You can speed up your implicit transformed parameter blocks by taking advantage of the fact that you’re using a degenerate Dirichlet with a single value of alpha. We should really have both that case and the marginalized out Dirichlet-multinomial case hard coded with analytic gradients in C++. In your case, you don’t ever have to create alphavec. You can just code things directly this way:

transformed parameters{
real<lower=0> alpha = exp(logalpha);
real<lower=0> sumalpha = m * alpha;
vector<lower=0>[m] xplusaplha = X + alpha;
}


and then you can replace sum(lgamma(alpha)) with m * lgamma(alpha). This should be a lot faster, but might not make much difference overall given the number of evals going on here.

Rather than coding logalpha yourself with the Jacobian (target += logalpha), it’s much easier to just declare

parameters {
real<lower=0> alpha;


which does the same thing under the hood implicitly, but doesn’t require a logalpha value.

You may also want to consider a more suitable prior than gamma(0.01, 0.01) on alpha. That has a mean of 1 and a sd of 10, which doesn’t give you a lot of latitude on the larger side. We’ve been inclined to use things like a pareto(0.1, 1.5), which makes alpha uniform on the log scale and has infinite variance (see the discussion of hierarchical beta priors in the rats example in BDA3, chapter 5).

Thanks Bob!

The next step of the model development relaxes the assumption of a single alpha, so I started the code development with that in mind.

Has the under-the-hood log transformation always been implemented in stan? I was convinced I had in the past circumvented divergent transitions this way, but now when I compare e.g.

data {
real<lower=0> shape;
real<lower=0> rate;
}
parameters{
real logx;
}
transformed parameters {
real<lower=0> x;
x=exp(logx);
}
model {
x~gamma(shape,rate);
target +=logx;
}


to

data {
real<lower=0> shape;
real<lower=0> rate;
}
parameters {
real<lower=0> x;
}
model {
x~gamma(shape,rate);
}
, the approaches seems to be equivalent, giving roughly the same effective sample size and, when shape=rate="something small" roughly the same number of divergent transitions. Is there a similar e.g. logit-transform implemented for parameters with also an upper bound?

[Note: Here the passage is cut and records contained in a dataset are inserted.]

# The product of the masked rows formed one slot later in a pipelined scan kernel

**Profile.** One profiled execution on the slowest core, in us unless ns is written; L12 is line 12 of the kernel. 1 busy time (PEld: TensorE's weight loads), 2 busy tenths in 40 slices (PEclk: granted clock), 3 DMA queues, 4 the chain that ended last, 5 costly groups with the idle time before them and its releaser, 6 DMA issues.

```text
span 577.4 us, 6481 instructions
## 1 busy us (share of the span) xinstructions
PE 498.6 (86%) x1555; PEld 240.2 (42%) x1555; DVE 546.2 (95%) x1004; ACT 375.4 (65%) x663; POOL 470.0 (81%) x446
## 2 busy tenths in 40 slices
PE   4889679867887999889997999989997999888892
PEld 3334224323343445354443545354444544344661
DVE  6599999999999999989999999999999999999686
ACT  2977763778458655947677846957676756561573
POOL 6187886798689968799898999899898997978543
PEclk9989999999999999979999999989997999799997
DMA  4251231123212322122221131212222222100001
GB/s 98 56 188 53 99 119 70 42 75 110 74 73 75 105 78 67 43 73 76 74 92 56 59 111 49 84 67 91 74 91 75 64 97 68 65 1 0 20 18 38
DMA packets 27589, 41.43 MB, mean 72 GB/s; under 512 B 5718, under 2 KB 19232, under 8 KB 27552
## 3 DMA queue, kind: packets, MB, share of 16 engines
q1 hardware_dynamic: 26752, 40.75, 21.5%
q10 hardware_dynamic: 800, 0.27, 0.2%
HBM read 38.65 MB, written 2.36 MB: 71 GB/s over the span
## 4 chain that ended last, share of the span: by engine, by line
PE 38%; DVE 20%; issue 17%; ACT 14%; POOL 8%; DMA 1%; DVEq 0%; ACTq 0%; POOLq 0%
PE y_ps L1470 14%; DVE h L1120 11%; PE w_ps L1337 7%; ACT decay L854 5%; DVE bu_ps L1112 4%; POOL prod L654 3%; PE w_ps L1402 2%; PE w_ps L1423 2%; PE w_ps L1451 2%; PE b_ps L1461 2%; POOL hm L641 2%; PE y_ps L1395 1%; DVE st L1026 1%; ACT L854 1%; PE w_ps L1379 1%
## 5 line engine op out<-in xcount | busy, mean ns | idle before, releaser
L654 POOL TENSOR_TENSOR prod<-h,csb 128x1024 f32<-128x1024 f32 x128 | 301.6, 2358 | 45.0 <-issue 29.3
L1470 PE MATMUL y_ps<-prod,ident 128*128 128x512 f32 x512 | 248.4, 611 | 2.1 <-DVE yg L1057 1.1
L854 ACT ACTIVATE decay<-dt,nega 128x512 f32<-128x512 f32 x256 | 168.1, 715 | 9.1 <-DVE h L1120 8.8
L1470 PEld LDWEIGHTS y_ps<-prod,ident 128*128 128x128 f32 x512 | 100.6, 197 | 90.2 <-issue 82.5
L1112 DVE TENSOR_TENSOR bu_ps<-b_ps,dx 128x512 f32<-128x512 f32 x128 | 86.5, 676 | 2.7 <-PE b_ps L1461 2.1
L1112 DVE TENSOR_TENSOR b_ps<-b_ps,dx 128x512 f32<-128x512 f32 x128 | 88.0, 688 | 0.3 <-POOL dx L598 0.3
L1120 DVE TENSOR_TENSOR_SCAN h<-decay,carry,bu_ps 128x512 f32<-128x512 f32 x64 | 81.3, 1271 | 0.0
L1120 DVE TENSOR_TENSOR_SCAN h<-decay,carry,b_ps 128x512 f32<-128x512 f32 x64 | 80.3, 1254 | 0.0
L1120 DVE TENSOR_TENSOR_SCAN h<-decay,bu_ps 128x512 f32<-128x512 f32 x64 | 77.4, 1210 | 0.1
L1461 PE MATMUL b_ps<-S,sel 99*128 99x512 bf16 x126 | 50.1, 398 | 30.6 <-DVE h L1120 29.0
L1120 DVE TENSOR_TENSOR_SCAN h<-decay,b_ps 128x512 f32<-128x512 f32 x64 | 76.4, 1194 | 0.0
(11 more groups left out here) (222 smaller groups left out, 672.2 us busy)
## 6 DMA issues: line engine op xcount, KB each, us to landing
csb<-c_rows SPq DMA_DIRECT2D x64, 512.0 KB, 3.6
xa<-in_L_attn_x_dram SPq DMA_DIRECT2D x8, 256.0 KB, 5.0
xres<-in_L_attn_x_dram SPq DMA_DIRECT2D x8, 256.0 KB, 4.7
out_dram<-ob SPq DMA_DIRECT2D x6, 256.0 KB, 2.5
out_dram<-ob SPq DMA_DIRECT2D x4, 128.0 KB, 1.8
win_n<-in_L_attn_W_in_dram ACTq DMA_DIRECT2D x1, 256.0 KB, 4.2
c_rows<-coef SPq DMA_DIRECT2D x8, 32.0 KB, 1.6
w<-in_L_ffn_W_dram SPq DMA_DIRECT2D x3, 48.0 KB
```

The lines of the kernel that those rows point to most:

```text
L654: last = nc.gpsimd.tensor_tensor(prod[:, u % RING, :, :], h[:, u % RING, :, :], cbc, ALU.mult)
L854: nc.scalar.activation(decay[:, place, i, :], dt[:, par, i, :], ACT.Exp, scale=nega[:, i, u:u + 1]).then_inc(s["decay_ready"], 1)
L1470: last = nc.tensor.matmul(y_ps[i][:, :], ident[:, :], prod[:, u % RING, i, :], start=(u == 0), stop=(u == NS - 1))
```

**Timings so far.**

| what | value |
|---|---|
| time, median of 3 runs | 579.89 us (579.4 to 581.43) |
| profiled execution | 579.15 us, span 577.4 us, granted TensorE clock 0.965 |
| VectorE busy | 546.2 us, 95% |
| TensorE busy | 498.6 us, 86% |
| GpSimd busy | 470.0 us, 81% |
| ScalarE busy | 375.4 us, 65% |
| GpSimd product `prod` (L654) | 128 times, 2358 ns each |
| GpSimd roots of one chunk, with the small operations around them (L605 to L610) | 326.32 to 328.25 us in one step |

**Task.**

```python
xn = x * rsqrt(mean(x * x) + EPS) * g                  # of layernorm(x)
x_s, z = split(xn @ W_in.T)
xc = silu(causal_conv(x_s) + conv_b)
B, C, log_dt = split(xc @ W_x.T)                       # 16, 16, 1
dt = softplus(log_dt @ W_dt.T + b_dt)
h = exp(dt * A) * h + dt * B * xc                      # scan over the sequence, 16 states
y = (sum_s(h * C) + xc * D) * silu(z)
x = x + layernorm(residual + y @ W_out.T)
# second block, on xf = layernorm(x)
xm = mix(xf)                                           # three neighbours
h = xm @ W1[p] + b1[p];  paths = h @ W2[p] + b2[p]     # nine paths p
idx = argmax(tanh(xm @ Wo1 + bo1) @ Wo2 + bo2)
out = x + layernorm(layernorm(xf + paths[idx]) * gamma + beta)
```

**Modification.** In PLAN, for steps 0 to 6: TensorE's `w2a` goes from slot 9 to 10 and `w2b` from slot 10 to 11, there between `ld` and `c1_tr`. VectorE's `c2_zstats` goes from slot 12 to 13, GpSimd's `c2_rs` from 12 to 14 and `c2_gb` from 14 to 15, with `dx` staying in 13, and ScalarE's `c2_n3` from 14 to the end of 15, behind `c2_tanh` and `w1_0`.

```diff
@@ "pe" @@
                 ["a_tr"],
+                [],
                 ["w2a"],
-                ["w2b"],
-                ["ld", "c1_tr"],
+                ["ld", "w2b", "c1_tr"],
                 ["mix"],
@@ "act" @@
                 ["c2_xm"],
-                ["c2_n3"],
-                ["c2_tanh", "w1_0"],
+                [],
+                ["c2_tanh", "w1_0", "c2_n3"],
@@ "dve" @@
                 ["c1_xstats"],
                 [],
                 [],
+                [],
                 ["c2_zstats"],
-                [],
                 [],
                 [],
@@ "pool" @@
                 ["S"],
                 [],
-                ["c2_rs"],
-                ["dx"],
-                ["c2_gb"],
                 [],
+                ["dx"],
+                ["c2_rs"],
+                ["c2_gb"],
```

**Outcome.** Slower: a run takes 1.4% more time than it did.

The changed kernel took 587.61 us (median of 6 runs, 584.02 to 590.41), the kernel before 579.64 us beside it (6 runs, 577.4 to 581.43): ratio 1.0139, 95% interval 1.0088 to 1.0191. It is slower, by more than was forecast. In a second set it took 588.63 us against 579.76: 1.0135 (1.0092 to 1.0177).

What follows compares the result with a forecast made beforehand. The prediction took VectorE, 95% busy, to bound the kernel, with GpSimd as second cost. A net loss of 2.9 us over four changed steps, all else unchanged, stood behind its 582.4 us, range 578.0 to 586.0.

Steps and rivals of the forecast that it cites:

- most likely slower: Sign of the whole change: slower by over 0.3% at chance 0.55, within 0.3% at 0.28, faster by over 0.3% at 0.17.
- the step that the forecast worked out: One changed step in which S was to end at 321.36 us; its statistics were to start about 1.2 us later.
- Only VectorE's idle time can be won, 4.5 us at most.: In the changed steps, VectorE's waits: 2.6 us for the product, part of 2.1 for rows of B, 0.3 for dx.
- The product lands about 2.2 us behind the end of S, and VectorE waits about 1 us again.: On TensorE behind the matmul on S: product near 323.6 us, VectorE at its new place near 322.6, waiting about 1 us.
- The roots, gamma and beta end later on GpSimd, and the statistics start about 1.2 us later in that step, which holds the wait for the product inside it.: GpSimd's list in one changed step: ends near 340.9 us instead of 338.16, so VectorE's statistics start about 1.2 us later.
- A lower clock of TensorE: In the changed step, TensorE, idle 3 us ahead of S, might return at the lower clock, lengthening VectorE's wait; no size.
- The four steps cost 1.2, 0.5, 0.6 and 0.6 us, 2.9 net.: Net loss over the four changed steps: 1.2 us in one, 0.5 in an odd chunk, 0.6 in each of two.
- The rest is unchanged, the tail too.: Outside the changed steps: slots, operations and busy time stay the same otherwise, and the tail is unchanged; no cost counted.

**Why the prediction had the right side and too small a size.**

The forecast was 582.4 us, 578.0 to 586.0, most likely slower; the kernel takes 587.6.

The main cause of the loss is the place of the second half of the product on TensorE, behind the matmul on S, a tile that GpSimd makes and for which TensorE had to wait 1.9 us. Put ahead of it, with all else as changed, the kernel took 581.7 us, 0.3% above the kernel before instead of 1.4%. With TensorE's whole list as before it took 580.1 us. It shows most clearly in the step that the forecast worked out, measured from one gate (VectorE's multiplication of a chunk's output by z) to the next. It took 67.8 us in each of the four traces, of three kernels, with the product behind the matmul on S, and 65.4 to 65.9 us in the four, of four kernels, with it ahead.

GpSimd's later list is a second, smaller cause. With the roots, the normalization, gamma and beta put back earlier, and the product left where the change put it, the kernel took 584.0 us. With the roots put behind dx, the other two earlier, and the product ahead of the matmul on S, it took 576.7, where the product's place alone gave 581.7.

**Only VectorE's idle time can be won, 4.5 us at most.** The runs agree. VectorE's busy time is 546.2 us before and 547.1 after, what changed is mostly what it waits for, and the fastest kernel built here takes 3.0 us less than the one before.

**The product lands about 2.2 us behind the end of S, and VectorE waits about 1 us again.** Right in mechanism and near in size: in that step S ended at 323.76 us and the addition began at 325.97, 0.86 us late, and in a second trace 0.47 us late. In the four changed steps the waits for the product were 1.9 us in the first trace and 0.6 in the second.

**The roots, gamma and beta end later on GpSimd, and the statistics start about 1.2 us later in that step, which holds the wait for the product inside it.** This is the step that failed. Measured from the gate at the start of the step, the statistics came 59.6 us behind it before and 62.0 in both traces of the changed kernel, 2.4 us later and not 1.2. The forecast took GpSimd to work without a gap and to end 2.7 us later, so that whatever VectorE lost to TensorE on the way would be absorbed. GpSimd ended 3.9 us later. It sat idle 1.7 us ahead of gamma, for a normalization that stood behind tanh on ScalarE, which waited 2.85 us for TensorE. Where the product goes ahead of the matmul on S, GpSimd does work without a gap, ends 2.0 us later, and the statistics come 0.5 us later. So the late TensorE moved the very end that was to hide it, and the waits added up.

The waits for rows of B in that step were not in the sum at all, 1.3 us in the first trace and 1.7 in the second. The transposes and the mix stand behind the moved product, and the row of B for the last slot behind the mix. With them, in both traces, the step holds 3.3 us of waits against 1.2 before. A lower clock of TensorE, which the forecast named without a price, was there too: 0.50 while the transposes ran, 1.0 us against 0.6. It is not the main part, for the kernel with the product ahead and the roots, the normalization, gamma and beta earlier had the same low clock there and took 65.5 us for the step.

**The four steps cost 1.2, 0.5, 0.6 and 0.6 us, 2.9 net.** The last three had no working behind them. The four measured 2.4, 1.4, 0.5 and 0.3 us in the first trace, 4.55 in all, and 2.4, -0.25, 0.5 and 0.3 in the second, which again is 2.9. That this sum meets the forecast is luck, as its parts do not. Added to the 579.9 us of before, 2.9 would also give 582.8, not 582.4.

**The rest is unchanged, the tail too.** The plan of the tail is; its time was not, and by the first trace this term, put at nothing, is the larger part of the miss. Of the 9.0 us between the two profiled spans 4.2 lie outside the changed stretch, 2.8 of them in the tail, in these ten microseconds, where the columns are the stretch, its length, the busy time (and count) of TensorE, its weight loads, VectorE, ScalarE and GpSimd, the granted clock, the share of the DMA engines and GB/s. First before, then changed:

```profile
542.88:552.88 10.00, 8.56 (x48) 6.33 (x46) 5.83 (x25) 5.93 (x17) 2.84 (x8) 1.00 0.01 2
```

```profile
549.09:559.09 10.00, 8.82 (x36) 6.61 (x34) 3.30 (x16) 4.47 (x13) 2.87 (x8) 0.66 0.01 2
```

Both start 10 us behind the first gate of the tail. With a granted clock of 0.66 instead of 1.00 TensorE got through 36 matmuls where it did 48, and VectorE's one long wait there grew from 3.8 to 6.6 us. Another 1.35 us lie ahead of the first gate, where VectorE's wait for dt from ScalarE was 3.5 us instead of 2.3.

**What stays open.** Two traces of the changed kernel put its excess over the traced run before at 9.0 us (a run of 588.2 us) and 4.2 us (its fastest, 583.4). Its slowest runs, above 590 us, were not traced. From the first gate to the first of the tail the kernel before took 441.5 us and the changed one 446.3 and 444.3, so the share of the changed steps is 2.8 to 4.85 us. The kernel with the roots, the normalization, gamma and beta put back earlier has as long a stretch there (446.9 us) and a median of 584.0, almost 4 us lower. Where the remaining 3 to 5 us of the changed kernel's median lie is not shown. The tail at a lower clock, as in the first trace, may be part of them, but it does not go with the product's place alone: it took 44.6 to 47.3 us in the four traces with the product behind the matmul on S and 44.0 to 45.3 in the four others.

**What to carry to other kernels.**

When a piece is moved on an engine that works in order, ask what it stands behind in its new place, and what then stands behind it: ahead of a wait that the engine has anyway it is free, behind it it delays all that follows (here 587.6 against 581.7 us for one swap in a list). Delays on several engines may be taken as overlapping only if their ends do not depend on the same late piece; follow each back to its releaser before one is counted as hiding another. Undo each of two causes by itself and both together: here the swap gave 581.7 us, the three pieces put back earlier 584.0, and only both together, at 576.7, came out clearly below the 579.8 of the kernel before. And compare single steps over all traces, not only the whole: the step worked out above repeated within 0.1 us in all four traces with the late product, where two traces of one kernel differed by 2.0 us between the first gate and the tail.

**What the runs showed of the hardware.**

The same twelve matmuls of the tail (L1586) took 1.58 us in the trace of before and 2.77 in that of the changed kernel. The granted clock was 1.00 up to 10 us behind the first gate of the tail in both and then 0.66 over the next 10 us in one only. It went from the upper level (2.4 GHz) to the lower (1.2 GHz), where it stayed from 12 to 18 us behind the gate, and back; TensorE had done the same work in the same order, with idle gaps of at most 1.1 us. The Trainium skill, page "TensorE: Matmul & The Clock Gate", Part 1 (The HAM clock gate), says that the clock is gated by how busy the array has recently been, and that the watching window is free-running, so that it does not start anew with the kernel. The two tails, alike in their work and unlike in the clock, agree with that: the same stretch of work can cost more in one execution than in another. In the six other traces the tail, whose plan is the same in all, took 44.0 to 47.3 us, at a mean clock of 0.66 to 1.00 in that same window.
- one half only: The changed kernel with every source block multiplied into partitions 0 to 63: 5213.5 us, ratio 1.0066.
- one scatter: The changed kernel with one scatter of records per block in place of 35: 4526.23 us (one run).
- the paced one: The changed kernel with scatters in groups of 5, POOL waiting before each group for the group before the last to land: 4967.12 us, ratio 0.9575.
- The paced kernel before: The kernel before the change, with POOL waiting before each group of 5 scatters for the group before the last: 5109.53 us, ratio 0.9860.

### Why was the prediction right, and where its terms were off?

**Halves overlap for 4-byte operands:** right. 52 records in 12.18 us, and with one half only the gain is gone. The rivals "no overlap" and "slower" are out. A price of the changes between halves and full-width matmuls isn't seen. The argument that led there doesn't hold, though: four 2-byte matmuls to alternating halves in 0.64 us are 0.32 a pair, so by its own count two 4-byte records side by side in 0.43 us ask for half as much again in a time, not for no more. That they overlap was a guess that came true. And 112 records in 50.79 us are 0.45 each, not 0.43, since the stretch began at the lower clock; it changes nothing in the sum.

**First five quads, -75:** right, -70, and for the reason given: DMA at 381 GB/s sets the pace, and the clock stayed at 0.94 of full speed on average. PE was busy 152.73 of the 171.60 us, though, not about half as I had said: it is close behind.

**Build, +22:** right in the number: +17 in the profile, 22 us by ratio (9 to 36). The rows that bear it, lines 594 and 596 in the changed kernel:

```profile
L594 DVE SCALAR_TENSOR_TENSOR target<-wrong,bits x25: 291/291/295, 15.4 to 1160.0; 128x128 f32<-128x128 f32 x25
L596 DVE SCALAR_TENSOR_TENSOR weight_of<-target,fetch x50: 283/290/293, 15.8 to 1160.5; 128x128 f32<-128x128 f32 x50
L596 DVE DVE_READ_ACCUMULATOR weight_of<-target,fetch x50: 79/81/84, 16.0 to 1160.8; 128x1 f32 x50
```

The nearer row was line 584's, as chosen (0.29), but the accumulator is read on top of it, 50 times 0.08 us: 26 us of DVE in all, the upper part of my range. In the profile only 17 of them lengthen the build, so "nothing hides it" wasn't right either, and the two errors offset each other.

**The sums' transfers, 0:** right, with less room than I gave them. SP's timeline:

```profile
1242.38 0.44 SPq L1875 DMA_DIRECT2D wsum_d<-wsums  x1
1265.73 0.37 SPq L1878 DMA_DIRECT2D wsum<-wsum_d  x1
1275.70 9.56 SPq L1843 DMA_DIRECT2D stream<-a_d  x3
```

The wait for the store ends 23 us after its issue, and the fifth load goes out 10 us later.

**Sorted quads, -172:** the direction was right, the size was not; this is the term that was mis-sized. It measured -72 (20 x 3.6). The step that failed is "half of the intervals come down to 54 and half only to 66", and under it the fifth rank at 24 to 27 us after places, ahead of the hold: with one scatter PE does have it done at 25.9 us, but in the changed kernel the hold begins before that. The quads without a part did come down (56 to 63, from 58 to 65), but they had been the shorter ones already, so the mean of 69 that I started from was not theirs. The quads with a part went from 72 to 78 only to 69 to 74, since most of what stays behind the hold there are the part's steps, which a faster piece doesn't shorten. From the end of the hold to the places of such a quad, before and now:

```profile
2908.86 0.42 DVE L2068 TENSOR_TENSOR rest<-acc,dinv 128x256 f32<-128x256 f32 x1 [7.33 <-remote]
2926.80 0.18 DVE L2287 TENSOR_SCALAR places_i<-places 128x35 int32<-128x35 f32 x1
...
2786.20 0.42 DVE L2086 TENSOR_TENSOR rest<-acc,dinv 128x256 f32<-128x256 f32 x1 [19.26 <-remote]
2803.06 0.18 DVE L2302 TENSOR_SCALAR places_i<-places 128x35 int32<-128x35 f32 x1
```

Thanks for the suggestion on the prior. The gamma (0.01,0.01) was a placeholder I included because, when analyzing simulated data generated with a high alpha, a prior uniform over alpha didn’t work. Essentially, such data isn’t strong enough to differentiate between alpha=“something large” and alpha=“infinity”, i.e. a uniform multinational, and the sampler wanders off. In your experience, are such issues avoided with a prior uniform over log-alpha?

BTW, how is a pareto(0.1,1.5) uniform on the log-scale? (I sampled some alphas from such distribution and plot a histogram below). Or do you mean that the tail is uniform?